Determine the number of lines in the data that include the word "activation", and write only that number.

[Stored items]
_ _ _ _
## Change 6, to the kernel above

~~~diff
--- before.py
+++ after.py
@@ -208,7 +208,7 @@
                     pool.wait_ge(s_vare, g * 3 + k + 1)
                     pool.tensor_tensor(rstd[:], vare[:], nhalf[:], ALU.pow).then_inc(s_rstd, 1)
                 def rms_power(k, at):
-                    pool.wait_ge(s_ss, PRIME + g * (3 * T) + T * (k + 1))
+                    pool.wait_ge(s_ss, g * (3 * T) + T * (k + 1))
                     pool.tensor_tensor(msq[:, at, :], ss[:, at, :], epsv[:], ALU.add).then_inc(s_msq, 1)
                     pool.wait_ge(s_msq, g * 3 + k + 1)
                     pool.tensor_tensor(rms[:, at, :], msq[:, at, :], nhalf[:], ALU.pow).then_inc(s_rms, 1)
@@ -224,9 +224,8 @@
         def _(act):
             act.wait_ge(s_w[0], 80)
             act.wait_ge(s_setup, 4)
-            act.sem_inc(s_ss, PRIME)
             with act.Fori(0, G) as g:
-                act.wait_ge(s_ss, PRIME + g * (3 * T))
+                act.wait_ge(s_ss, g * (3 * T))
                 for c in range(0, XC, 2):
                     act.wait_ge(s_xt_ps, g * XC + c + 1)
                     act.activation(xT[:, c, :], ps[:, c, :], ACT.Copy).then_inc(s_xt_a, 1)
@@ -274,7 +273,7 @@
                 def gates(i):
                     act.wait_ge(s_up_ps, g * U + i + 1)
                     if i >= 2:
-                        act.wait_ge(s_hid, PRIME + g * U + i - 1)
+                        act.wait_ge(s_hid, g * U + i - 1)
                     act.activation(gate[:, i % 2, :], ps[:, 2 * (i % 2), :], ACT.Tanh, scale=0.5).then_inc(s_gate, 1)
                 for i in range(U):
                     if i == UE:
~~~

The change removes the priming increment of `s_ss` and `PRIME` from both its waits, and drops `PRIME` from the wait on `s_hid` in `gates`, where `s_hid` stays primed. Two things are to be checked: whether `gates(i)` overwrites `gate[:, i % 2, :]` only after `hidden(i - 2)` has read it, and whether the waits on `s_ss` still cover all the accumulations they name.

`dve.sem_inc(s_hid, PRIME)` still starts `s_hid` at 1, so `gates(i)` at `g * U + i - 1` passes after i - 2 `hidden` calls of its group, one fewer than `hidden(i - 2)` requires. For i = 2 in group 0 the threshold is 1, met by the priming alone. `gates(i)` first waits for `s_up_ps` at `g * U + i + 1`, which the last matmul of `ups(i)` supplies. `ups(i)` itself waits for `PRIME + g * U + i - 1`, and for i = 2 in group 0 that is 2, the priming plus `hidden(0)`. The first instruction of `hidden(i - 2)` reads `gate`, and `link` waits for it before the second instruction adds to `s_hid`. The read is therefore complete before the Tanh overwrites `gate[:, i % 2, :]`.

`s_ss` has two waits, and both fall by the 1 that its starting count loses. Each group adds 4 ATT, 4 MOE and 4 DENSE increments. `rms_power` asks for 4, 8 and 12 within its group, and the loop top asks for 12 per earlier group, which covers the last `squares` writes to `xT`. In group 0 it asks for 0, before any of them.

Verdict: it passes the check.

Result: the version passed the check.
_ _ _ _
* Expected output
2